Wolfe B M, Havel J R, Marliss E B, Kane J P, Seymour J, Ahuja S P
J Clin Invest. 1976 Feb;57(2):329-40. doi: 10.1172/JCI108284.
Splanchnic metabolism was studied to quantify changes underlying the fatty liver, hyperlipemia, and hypoglycemia produced by ethanol. Four subjects fasted for 15 h were compared with five subjects fasted for 69 h under basal conditions and during continuous intravenous infusion of sufficient ethanol to give a concentration of 3-5 mM in arterial blood plasma. Splanchnic storage of fatty acids was estimated from the difference between uptake of FFA and secretion of derived products. Basal values for splanchnic uptake of FFA were twofold higher after the 69-h fast while splanchnic storage of fatty acids and production of ketone bodies increased threefold. Values for basal secreation into the blood of triglycerides derived from FFA were similar in the two groups. In both nutritional states, the fraction of FFA taken up in the splanchnic region oxidized to ketone bodies and to CO2 fell when ethanol was given because of preferential oxidation of ethanol to acetate, and the fraction esterified rose. However, systemic transport and splanchnic uptake of FFA fell with ethanol in subjects fasted 15 h, so that neither storage of triglycerides in splanchnic tissues nor secretion into the blood increased. In subjects fasted 69 h, ethanol increased transport of FFA and splanchnic storage of fat. In all but one subject it also increased secretion of triglycerides into the blood. The concentration of glucose in blood fell during ethanol infusion in all five subjects undergoing the 69-h fast. Mean splanchnic glucose production was maintained at about one-half of the pre-ethanol value, despite virtual cessation of splanchnic uptake of lactate and of those amino acids that are metabolized via malate. Quantitative estimates of extrasplanchnic metabolism suggest that enhanced formation of alpha-glycerophosphate from glucose, in addition to impaired hepatic gluconeogenesis, may contribute to ethanol-induced hypoglycemia in man.

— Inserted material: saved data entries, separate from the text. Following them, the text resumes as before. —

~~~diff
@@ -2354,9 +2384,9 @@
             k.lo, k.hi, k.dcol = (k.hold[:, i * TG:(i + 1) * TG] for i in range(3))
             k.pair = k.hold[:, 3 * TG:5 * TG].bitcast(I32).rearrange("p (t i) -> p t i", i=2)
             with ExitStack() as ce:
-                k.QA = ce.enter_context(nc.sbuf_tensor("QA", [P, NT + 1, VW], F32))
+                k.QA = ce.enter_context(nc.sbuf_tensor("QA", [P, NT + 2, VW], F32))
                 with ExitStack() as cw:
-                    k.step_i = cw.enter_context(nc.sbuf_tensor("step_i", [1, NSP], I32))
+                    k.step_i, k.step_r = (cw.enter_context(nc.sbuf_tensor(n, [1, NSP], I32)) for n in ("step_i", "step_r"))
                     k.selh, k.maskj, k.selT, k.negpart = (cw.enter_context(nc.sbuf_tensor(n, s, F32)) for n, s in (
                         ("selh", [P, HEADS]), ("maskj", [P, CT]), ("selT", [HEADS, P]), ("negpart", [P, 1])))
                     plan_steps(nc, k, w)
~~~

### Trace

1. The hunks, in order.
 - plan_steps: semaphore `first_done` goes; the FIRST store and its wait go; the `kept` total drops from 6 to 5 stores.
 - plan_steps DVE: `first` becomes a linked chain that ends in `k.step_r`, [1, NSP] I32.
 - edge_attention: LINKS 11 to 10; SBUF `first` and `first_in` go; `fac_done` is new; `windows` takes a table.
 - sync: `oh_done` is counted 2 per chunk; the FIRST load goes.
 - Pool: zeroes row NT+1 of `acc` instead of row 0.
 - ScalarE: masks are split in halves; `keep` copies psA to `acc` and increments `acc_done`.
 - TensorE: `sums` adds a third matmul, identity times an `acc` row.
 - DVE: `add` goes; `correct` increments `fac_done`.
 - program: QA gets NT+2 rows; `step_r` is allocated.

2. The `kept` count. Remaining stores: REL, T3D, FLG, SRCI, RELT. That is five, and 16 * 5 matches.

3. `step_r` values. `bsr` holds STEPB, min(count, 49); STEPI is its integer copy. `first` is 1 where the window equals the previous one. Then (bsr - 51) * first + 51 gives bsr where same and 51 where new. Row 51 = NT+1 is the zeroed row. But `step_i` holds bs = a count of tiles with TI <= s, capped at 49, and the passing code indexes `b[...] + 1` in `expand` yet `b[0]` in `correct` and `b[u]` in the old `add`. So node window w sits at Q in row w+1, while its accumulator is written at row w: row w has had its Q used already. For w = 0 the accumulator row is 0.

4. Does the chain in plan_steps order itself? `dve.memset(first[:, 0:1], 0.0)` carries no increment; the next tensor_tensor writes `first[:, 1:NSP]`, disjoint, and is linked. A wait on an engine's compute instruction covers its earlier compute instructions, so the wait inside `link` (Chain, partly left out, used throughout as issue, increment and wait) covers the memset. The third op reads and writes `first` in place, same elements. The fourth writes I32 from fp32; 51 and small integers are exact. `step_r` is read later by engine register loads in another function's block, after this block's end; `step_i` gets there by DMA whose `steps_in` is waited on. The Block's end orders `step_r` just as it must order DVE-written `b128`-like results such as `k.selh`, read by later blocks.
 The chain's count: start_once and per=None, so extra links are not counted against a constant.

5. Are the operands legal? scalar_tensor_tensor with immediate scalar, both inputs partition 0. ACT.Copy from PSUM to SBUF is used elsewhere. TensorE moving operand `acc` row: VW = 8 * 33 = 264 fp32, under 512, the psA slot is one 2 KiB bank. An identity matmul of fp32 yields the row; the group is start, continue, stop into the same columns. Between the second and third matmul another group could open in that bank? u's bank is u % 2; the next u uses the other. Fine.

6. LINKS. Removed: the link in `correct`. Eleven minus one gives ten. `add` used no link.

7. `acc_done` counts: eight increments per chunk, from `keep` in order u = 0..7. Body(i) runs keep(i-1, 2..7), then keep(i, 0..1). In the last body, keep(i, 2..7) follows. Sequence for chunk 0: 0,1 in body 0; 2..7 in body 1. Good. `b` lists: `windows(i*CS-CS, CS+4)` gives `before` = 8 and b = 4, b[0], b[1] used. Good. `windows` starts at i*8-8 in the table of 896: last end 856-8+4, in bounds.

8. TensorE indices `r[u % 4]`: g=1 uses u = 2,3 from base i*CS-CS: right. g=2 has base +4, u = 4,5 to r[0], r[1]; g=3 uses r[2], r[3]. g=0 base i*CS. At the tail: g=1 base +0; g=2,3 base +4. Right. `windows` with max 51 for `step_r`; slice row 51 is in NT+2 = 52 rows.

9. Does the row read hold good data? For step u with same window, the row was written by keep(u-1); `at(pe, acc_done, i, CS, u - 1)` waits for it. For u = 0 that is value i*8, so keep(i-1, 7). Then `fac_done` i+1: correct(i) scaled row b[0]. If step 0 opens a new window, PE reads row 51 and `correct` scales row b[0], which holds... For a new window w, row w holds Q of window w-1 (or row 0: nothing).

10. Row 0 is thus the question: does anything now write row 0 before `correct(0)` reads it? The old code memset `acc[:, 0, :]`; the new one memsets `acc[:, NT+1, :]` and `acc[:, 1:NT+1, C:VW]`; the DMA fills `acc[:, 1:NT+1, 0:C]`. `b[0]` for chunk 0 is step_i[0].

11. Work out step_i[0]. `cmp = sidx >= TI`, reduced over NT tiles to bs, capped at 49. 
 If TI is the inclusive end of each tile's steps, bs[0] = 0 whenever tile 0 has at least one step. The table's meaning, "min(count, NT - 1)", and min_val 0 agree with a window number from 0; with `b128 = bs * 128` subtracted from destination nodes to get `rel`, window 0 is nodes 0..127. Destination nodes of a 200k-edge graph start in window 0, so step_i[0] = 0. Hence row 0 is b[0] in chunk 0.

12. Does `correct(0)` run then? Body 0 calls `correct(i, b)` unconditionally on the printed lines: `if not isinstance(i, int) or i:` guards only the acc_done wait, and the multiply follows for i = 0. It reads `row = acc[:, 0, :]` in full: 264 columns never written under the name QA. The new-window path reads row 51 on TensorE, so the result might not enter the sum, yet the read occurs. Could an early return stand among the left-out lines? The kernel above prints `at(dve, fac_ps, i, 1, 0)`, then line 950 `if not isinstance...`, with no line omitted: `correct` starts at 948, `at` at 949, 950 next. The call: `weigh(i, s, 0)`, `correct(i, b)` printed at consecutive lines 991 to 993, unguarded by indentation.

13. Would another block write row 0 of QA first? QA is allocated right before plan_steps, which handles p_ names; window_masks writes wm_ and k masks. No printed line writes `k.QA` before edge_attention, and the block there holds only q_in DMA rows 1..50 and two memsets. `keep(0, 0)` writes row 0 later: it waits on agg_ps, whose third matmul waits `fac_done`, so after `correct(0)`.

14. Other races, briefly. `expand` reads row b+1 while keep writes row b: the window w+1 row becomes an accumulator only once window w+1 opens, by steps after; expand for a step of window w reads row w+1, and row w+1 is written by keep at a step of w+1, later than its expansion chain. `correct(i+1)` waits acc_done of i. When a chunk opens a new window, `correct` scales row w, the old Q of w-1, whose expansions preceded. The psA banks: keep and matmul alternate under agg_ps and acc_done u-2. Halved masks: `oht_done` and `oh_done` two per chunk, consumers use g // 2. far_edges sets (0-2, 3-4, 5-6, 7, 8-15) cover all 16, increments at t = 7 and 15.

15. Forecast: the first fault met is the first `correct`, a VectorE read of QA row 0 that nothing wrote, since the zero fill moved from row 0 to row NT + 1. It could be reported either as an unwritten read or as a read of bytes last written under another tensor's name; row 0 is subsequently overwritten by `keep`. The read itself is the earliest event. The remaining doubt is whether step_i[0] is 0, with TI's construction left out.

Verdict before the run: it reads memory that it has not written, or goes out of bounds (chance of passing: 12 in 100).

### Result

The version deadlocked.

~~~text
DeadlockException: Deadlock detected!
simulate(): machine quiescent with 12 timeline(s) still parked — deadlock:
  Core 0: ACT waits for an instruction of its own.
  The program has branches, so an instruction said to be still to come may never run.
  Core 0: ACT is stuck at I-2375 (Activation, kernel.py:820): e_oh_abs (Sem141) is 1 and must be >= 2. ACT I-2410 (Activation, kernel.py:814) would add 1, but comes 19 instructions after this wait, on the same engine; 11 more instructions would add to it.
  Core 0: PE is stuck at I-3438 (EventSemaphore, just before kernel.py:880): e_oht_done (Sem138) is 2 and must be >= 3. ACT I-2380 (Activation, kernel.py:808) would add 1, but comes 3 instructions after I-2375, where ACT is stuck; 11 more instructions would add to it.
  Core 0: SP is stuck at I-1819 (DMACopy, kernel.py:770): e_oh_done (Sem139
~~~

研究了内脏代谢,以量化乙醇所致脂肪肝、高脂血症和低血糖背后的变化。将4名禁食15小时的受试者与5名禁食69小时的受试者在基础状态下以及在持续静脉输注足够乙醇以使动脉血浆浓度达到3 - 5 mM期间进行比较。通过游离脂肪酸(FFA)摄取与衍生产物分泌之间的差异来估计内脏脂肪酸储存。禁食69小时后,内脏对FFA的摄取基础值高出两倍,而内脏脂肪酸储存和酮体生成增加了三倍。两组中源自FFA的甘油三酯向血液中的基础分泌值相似。在两种营养状态下,给予乙醇后,在内脏区域摄取的FFA中氧化为酮体和CO2的部分减少,因为乙醇优先氧化为乙酸盐,而酯化部分增加。然而,在禁食15小时的受试者中,乙醇使FFA的全身转运和内脏摄取下降,因此内脏组织中甘油三酯的储存和向血液中的分泌均未增加。在禁食69小时的受试者中,乙醇增加了FFA的转运和脂肪的内脏储存。除一名受试者外,在所有受试者中乙醇还增加了甘油三酯向血液中的分泌。在所有5名进行69小时禁食的受试者中,乙醇输注期间血液中葡萄糖浓度下降。尽管内脏对乳酸和那些通过苹果酸代谢的氨基酸的摄取实际上停止,但平均内脏葡萄糖生成维持在乙醇给药前值的约一半左右。对内脏外代谢的定量估计表明,除了肝糖异生受损外,由葡萄糖增强生成α-磷酸甘油可能导致人类乙醇诱导的低血糖。